Текст книги "Твои фотографии"


Автор книги: Кэролайн Левитт



сообщить о нарушении

Текущая страница: 3 (всего у книги 20 страниц)

3

Когда Чарли впервые увидел Эйприл, под глазом у нее красовался фонарь.

Он сидел в пиццерии, большом, похожем на пещеру зале. Столы покрывала красная клеенка, которую постоянно вытирали официантки. С потолка свисали красные сети, а на доске были мелом выведены названия тридцати пяти сортов пиццы.

Конечно, Чарли понимал, что это приманка для туристов, но там подавали классную пиццу, работали круглые сутки, и Чарли знал всех официанток. Он любил сидеть вместе с большими компаниями и беседовать с отдыхающими. Ему нравилось ощущать себя туземцем, способным посоветовать, где лучше ловятся крабы, направить в самый хороший кинотеатр и объяснить, почему алоэ прекрасно помогает от солнечных ожогов, которые бывают почти у всех. Иногда он любил приводить с собой женщин, хотя последнее время все чаще приходил один.

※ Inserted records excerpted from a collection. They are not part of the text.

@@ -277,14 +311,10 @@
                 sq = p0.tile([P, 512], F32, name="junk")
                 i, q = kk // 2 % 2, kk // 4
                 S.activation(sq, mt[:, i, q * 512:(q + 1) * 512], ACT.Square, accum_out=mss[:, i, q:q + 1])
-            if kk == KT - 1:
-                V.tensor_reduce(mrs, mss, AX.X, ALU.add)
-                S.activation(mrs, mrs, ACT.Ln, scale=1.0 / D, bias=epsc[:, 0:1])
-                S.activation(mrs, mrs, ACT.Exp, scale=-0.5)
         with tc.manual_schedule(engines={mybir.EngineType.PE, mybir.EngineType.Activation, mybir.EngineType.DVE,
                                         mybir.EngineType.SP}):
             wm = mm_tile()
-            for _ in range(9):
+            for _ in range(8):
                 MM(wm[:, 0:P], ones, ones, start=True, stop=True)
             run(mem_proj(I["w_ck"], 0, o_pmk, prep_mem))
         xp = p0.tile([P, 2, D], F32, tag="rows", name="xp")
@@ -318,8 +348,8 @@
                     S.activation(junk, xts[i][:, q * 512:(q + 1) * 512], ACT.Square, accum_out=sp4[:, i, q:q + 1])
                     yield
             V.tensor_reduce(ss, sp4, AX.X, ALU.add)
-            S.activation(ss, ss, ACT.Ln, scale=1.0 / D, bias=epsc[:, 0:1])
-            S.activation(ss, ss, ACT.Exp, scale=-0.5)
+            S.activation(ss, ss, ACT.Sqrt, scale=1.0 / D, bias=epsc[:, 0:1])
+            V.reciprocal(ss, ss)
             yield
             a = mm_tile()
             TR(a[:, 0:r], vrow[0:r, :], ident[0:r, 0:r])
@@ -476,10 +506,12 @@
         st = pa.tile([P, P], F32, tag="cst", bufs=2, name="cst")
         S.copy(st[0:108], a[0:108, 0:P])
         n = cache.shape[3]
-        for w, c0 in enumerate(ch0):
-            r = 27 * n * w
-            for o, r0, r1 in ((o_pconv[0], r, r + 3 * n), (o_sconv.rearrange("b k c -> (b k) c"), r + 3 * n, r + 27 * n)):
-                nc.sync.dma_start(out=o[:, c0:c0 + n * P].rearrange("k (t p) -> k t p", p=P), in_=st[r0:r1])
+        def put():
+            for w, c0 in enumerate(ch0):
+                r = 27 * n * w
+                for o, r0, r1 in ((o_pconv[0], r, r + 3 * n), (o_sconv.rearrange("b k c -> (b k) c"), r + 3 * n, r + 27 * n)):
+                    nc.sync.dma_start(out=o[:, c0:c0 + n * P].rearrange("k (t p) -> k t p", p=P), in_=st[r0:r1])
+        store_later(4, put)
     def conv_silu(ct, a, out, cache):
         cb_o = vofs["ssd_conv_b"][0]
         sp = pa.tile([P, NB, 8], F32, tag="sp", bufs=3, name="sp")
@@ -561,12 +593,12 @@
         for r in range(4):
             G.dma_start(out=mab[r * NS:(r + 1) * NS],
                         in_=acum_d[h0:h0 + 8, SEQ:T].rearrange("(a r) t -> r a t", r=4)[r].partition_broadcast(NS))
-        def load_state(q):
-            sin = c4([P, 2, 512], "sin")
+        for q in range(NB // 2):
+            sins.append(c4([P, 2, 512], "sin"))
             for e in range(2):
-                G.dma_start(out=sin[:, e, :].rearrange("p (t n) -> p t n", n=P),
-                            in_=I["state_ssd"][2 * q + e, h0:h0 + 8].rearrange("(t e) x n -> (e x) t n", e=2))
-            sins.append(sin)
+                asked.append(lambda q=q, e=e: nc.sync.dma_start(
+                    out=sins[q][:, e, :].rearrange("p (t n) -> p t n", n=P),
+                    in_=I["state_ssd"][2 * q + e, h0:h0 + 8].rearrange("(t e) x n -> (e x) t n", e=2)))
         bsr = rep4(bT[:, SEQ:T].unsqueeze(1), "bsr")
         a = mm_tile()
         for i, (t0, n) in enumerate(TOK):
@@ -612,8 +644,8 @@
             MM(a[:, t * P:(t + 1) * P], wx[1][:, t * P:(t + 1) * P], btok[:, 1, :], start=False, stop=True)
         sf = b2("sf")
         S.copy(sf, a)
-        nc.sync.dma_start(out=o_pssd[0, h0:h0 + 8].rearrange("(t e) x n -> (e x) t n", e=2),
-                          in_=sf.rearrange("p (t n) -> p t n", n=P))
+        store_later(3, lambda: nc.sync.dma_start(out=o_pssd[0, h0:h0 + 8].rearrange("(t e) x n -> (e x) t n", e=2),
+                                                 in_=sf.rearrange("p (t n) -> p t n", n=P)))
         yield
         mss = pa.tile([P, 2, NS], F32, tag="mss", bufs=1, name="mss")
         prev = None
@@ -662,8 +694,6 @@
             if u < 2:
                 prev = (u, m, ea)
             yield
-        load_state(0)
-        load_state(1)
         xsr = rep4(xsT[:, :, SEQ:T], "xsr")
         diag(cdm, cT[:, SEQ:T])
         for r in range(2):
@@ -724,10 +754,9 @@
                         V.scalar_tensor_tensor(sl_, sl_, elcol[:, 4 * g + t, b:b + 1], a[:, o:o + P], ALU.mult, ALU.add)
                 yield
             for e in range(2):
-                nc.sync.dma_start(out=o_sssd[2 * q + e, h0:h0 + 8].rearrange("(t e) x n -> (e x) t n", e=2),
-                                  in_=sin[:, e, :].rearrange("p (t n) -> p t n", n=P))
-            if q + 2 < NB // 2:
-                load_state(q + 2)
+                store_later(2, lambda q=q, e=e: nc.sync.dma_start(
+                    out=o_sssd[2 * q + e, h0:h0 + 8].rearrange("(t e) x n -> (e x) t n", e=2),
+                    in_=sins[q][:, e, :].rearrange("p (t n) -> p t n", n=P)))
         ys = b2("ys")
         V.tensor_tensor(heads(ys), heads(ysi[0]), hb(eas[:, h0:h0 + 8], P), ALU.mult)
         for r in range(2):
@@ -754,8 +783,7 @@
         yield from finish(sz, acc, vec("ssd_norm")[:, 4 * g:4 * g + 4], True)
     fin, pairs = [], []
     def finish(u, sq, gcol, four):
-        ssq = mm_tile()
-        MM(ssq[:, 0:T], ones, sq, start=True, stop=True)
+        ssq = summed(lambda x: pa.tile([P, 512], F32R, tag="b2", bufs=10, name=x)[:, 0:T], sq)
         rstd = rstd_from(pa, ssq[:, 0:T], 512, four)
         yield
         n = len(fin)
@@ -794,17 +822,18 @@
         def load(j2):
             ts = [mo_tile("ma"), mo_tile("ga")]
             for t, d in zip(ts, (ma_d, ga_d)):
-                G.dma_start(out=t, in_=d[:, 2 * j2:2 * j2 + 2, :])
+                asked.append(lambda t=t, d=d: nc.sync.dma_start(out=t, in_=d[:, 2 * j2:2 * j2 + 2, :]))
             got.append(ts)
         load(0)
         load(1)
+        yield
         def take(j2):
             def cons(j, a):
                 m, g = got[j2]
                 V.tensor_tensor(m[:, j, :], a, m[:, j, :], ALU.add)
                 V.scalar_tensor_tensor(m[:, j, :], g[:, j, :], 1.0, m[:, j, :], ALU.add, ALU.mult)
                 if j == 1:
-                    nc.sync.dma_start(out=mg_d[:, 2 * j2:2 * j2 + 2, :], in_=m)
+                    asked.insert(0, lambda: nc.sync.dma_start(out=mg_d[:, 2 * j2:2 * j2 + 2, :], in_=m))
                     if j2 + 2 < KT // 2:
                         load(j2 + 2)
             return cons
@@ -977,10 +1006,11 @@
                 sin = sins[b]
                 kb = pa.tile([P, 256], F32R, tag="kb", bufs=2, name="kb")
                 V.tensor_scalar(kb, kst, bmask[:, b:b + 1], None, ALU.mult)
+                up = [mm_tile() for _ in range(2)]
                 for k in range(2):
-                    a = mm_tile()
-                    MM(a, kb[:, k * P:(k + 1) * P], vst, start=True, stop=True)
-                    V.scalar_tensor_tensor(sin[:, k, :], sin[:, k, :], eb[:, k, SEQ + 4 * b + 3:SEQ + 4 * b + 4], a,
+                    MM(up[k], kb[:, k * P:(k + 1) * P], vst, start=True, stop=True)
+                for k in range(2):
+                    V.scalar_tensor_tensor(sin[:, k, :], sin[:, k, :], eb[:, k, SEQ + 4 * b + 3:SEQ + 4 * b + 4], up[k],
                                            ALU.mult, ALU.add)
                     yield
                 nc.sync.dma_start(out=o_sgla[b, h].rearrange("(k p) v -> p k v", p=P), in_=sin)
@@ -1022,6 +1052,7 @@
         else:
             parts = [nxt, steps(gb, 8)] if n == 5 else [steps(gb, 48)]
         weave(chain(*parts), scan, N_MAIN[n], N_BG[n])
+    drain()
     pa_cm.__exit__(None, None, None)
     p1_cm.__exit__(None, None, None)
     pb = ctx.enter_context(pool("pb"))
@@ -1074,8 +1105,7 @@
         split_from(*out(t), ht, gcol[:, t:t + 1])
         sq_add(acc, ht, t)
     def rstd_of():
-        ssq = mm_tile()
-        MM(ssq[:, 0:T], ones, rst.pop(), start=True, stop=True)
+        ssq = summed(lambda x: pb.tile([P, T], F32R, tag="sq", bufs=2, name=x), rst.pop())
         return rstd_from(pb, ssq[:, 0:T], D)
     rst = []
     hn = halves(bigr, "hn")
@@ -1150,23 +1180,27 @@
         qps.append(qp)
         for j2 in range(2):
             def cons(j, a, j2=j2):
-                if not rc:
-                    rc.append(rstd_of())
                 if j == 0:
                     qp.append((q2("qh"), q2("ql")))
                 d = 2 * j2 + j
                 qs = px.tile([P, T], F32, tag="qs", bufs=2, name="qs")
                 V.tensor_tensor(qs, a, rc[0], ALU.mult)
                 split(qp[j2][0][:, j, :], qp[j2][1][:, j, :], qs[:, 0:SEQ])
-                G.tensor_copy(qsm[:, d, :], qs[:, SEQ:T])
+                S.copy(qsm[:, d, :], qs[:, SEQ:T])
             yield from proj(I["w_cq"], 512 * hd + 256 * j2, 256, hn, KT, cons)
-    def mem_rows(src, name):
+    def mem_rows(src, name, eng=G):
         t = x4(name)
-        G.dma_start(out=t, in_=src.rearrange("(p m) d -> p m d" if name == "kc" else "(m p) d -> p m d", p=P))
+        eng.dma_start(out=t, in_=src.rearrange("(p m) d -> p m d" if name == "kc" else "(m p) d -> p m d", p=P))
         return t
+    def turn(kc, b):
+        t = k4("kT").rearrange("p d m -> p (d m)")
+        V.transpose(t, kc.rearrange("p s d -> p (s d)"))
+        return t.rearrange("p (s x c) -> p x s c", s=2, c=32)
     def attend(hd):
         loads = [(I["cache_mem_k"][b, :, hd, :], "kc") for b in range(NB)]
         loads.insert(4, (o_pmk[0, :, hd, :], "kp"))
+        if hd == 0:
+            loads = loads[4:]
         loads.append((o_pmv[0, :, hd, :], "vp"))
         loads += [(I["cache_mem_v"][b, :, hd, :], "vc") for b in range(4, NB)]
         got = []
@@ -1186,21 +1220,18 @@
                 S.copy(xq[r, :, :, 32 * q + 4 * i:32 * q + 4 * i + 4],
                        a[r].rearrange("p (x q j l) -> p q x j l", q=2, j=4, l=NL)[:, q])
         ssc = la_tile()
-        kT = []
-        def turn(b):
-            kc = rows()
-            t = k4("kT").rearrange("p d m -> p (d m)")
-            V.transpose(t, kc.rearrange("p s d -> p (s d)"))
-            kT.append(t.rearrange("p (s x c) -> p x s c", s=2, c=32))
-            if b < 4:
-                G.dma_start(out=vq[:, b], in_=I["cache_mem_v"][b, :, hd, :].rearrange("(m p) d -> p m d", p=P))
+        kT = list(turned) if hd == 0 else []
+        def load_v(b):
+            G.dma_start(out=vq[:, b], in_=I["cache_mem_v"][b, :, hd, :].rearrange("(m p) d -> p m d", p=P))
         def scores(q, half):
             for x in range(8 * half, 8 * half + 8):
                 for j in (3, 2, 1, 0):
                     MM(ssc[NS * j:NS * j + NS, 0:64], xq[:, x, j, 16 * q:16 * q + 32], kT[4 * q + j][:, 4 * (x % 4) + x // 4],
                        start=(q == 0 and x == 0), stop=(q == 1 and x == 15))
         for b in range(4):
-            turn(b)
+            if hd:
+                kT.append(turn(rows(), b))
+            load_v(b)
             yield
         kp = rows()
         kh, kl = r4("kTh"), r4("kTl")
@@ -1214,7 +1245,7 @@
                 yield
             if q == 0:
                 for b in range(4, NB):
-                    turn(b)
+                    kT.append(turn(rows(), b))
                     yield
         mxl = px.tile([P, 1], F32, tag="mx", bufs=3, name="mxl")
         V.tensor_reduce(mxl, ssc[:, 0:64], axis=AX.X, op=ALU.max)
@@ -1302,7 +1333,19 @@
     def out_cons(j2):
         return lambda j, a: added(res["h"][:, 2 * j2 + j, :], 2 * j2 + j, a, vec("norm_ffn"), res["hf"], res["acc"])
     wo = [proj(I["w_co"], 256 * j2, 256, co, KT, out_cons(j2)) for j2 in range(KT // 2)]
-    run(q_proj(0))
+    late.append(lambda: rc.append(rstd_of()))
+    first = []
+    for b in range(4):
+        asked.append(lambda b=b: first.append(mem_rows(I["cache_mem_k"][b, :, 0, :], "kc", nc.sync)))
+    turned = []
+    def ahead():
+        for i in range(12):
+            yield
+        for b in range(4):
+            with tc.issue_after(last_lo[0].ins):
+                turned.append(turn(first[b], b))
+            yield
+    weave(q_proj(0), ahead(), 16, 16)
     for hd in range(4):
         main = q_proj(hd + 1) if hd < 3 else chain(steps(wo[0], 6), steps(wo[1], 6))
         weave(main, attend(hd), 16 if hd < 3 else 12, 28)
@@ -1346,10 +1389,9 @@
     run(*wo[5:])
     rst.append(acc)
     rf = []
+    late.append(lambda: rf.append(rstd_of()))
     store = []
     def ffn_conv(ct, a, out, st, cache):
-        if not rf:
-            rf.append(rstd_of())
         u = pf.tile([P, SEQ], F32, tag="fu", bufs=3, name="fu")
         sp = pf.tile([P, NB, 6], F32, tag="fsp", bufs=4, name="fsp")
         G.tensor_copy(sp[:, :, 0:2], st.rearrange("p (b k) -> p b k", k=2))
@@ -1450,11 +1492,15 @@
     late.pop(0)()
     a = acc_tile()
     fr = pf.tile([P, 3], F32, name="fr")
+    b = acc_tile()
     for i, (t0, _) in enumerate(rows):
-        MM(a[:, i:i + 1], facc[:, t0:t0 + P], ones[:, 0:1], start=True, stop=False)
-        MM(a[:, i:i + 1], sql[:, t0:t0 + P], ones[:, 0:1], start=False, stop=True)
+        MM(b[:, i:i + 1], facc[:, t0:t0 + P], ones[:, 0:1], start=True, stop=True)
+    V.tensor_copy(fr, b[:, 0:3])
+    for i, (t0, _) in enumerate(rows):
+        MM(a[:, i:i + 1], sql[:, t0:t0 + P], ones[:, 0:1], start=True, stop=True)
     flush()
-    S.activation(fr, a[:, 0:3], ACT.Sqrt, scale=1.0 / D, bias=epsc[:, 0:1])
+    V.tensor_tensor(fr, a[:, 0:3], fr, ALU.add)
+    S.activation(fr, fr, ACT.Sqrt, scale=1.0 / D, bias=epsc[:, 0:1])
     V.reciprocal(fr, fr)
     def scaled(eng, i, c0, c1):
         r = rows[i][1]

Сегодня здесь было полно народу, и он с трудом нашел крошечный, втиснутый в угол столик. Официантки в красно-белых клетчатых передниках пробегали Мимо, и Чарли поднял руку, чтобы привлечь их внимание. Он уже хотел подойти к стойке и сделать заказ, как услышал звон подноса. Люди свистели и топали ногами. Оглянувшись, он увидел сверкающее алмазное поле из битого стекла и ледяных кубиков, в центре которого стояла незнакомая официантка с коротко стриженными, взъерошенными, как у мальчишки, волосами цвета ванили. Она сгорбилась над тарелками. Обычно официантки расстраивались, когда происходило нечто подобное, но эта женщина, похоже, ничуть не встревожилась. Мало того, словно не слышала поднятого шума. Ему так захотелось погладить ее по спине, что он поднялся и подошел, чтобы помочь ей. Только когда она подняла голову, он увидел фонарь и от растерянности схватил с пола несколько кубиков и прижал к ее глазу. И потрясенно замер, ощутив идущий от нее жар. Лед таял так быстро, что по его руке полилась вода.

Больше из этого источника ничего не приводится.